In April 2021, Samsher Singh Gill, who goes by Sam, became the third president of the Doris Duke Foundation, leaving his post as senior vice president of the Knight Foundation to head the $2 billion-plus grantmaker established by the last will and testament of the namesake tobacco heiress and socialite.
Almost exactly two years later, Gill joined five other top philanthropic leaders in writing an op-ed arguing for “pluralism” in the sector, in part to stave off supposed threats to funders’ freedom. Their argument immediately ignited a firestorm of conversation, more than any piece of sector commentary in recent memory.
When I was invited to speak to Gill recently, it felt like a good time to check in. I had lots of questions for him, such as how his foundation was handling the payments on the bonds his predecessor had issued during COVID. (Short answer: “It’s gone well.”)
But I particularly wanted to hear about that op-ed.
I wanted to understand what led him to be so sure, as the op-ed put it, that “We behave as if the foundations and individual donors who take stances with which we disagree are also committed to the betterment of society.” I wondered, as the writer and popular sector critic Vu Le pointed out at the time, how he could extend that assumption to funders backing climate denial and voter suppression.

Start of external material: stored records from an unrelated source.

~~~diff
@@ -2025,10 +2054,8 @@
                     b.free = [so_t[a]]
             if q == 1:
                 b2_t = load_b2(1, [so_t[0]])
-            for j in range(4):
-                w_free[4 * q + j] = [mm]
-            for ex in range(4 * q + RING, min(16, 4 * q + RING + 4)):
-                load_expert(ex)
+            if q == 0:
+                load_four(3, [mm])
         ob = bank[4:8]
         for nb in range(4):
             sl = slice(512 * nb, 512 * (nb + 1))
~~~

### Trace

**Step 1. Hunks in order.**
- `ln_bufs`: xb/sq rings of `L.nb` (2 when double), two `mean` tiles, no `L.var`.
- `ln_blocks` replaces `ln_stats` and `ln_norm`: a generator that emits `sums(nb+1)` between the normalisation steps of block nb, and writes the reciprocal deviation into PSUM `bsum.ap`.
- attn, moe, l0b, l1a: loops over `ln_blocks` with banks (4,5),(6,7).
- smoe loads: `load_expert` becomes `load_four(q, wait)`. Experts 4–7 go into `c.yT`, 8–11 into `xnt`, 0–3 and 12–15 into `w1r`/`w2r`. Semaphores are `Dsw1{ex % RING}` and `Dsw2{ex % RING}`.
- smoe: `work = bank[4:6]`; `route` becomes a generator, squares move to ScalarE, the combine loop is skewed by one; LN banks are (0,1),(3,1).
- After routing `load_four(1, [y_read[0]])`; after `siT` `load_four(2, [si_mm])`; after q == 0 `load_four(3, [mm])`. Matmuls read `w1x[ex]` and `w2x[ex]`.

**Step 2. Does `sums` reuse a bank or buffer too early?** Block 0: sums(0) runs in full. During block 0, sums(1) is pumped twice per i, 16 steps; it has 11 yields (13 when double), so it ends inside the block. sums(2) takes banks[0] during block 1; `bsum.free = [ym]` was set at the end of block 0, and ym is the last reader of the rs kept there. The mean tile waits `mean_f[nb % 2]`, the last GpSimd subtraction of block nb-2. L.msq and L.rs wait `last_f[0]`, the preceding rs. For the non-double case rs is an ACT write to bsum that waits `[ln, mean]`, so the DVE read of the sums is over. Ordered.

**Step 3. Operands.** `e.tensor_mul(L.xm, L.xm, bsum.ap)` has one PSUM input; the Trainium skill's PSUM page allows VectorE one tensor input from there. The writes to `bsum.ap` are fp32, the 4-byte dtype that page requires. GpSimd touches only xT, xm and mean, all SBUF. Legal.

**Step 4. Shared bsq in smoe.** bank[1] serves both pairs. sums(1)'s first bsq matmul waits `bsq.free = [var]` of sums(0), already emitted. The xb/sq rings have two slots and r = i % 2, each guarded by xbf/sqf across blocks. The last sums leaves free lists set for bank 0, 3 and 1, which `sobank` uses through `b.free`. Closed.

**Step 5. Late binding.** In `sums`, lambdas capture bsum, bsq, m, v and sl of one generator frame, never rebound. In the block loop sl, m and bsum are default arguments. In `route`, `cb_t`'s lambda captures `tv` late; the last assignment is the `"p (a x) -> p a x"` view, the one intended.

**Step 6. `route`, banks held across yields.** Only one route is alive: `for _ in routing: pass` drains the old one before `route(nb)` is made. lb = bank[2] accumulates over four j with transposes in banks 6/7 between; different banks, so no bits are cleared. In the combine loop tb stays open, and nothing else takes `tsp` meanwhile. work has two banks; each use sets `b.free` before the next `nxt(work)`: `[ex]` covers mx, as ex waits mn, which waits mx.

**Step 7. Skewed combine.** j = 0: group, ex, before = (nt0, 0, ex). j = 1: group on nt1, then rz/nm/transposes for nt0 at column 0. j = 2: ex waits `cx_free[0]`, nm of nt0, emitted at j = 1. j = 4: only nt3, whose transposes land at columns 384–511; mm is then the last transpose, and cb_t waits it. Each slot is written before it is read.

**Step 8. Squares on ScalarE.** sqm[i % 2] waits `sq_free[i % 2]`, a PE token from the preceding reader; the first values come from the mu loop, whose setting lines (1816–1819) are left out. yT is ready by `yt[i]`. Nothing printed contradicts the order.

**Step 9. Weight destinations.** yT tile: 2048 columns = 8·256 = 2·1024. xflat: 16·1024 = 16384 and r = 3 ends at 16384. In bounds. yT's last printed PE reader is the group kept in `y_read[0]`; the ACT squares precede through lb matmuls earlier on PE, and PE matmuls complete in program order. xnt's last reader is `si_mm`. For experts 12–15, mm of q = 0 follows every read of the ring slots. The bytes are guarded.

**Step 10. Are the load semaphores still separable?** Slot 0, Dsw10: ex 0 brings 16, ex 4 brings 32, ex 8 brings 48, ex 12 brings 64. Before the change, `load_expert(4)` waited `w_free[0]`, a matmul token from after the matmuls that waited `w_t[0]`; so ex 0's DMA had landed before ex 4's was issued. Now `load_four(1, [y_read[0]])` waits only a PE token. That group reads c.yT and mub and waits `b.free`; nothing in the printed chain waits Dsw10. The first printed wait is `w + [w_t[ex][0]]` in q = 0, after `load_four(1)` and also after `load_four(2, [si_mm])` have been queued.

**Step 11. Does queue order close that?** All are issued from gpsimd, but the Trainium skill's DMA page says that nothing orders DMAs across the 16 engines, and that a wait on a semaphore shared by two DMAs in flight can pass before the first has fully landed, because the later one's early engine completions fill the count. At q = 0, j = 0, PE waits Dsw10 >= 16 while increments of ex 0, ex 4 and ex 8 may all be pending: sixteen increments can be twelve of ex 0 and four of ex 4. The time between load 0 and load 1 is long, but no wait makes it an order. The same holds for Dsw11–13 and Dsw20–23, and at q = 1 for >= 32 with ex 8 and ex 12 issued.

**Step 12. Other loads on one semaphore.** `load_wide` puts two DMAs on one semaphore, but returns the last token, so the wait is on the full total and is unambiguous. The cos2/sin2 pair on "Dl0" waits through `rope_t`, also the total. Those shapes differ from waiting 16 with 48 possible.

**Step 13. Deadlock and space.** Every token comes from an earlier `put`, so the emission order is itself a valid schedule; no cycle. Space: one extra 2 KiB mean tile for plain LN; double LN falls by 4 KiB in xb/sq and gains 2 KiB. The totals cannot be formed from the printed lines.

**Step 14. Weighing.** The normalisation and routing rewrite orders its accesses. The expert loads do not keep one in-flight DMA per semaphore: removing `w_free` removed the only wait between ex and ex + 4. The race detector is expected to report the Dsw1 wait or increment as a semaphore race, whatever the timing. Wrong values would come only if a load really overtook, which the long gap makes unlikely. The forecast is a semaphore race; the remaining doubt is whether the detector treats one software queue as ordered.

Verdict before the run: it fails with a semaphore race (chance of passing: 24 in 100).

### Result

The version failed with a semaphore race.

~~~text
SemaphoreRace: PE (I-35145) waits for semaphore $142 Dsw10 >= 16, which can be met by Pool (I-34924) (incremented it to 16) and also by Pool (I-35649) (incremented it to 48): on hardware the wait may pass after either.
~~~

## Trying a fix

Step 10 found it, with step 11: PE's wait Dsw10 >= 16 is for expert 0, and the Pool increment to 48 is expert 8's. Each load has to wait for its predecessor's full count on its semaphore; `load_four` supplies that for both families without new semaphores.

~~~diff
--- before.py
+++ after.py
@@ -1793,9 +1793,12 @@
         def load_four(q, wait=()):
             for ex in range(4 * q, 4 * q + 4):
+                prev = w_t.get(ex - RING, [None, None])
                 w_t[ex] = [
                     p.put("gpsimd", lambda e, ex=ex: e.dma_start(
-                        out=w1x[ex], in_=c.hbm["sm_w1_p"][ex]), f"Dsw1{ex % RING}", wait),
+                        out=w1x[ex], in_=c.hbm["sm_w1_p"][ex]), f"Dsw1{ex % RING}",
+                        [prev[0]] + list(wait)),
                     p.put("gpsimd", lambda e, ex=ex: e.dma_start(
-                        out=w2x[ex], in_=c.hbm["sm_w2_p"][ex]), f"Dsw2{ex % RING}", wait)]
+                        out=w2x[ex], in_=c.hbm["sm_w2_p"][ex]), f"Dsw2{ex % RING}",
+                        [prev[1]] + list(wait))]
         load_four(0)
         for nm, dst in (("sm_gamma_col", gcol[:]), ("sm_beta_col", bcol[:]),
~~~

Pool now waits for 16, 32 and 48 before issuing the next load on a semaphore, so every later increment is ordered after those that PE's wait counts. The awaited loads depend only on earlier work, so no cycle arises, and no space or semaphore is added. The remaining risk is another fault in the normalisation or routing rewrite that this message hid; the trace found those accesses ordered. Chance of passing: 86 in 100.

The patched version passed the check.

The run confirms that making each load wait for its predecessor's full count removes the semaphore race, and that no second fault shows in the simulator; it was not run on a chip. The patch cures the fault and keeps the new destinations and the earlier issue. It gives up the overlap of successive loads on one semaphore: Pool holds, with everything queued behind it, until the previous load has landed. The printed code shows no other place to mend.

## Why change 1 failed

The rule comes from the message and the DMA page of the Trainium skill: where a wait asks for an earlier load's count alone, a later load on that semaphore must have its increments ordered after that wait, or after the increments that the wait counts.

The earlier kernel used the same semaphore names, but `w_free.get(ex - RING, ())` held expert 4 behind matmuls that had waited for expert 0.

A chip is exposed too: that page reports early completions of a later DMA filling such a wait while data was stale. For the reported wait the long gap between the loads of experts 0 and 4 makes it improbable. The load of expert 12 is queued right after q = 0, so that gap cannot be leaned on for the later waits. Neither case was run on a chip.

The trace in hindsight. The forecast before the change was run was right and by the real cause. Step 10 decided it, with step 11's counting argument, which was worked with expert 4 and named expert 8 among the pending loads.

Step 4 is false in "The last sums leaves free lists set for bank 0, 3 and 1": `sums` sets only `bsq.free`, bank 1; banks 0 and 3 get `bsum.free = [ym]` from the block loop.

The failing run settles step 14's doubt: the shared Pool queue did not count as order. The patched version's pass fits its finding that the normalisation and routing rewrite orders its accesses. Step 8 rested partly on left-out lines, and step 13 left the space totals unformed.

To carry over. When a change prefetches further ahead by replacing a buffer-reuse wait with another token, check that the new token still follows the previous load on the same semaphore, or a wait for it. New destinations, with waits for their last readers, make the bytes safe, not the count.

I was curious, to paraphrase the response of Phil Buchanan, the president of the Center for Effective Philanthropy, who, exactly, he thought was threatening the freedom of a sector that wields more than $1.5 trillion in — to borrow Gill’s words during our interview — “effectively unaccountable capital?”
For me, the op-ed called to mind another, by Libra Foundation’s former leader, Crystal Hayling, for IP: “Hey, Philanthropy: Division Isn’t Our Biggest Problem.” To use Hayling’s formulation, and to be frank about my own views, I felt the co-authors had made, at best, a misdiagnosis. My colleague Philip Rojc came to a similar conclusion at the time. But I wanted to understand Gill’s perspective on such critiques.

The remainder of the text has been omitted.